「闘強導夢」と書いて、何と読む! | セコンドアウト!

「闘強導夢」と書いて、何と読む!

月刊Gスピリッツ Vol.5 (DVD付き) (タツミムック)/著者不明

¥1,100
Amazon.co.jp

 現在発売中の『月刊Gスピリッツ Vol.5』(辰巳出版)を読んだが、すごい面白かった。
 特集は「新日本プロレス闘強導夢の光と影」。ちなみに闘強導夢とは新日本プロレスが作った造語(正確には田中リングアナ考案)で、「トウキョウドーム」と読む。で、今回のGスピの特集はというと、これまでの新日本・東京ドーム大会の中から、対抗戦を中心にとくに印象深い大会をピックアップし、その大会に深く関わった人物へのインタビューを中心に構成されている。vsUFOは佐山、vs全日本&WARは天龍、vsUインターは鈴木健元取締役、vs大日本は小鹿社長ってな感じだ。
 基本的に新日本から見たら“敵”側に聞いた話ばかりなのだが、だからこそ新日本の殿様ぶりだったり、メジャーらしいスケールのデカさだったりというエピソードが満載だった。中でもあの秋山成勲よりも17年も早く、あの長州力が体にオイルを塗って全日本との対抗戦に挑んでいたとは意外だった!
 まぁ、賛否両論あるものも多かったけど、こうして過去の大会を振り返ってみると、昔のドーム大会はやっぱり“ドーム級”というか、ドームというデッカイ器に相応しい大きな仕掛けがあったなぁと……(しみじみ)。
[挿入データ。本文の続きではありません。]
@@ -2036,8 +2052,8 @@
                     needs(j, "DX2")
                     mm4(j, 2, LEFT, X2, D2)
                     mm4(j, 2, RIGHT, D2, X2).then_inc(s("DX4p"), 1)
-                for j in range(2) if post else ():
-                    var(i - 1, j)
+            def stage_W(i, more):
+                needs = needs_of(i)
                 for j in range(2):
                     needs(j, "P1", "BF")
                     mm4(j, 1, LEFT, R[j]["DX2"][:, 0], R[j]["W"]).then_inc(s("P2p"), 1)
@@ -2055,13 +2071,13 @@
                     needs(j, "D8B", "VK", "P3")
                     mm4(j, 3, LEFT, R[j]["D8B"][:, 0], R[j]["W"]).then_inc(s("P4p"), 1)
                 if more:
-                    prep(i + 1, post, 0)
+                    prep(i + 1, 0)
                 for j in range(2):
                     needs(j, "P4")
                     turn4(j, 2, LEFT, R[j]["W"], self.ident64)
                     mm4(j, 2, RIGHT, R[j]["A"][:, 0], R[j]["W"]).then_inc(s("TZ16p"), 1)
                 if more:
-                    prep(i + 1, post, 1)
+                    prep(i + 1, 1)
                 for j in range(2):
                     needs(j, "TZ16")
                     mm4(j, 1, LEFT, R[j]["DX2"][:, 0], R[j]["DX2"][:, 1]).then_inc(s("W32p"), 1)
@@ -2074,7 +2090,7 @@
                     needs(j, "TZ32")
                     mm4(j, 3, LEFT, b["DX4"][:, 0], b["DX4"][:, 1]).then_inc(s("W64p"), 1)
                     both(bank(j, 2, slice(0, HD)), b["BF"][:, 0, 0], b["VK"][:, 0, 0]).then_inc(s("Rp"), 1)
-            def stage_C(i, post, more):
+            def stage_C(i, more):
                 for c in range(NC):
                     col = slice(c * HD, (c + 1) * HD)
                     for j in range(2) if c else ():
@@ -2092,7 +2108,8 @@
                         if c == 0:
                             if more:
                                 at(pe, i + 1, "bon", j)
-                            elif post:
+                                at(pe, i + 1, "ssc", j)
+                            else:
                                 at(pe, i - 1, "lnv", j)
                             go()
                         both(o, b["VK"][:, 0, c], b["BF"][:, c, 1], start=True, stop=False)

 Gスピでもこの特集の最後に、今年1・4ドームを総括する座談会ページが組まれているのだが、そこでもせっかくTNAとの日米対抗戦といういい素材がありながら、ドーム級の仕掛けに発展させることができない新日本を嘆いている感じ。それは非常によく分かった。
 実際ここ最近の新日本の試合を見ていて、vsTNAでもvsZERO1でも、ドラディションとの因縁でも、1つ1つは磨けば光る素材(時間と手間をかければ、十分ドーム級まで盛り上げることのできる素材)なのに、それをどれも中途半端な感じのまま“寄せ集め”のようにしてドームでやってしまうのだから、何とももったいない!

 “敵側”だけでなく、実際にこれらの仕掛けを“作り出した側”である永島さんや上井さん、倍賞さん、そして長州あたりにも話を聞いて、一冊の本にまとめてくれれば、さらに読み応えがあって面白い本になりそうだなぁ。
 週刊誌ではなかなか難しい、こういった特集が読めるのがGスピのいいところだが、残念ながら月刊発行は今回の5号まで。次号の6号からは不定期発行になるとのこと。読み応えのあるプロレス本が少ないいま(お前も編集者なんだから作れよ!というご意見もあるかもしれないが……)、Gスピが不定期になるのは残念だが、その分時間をかけて一層読み応えのある特集記事を作ってほしいなと思っている今日この頃。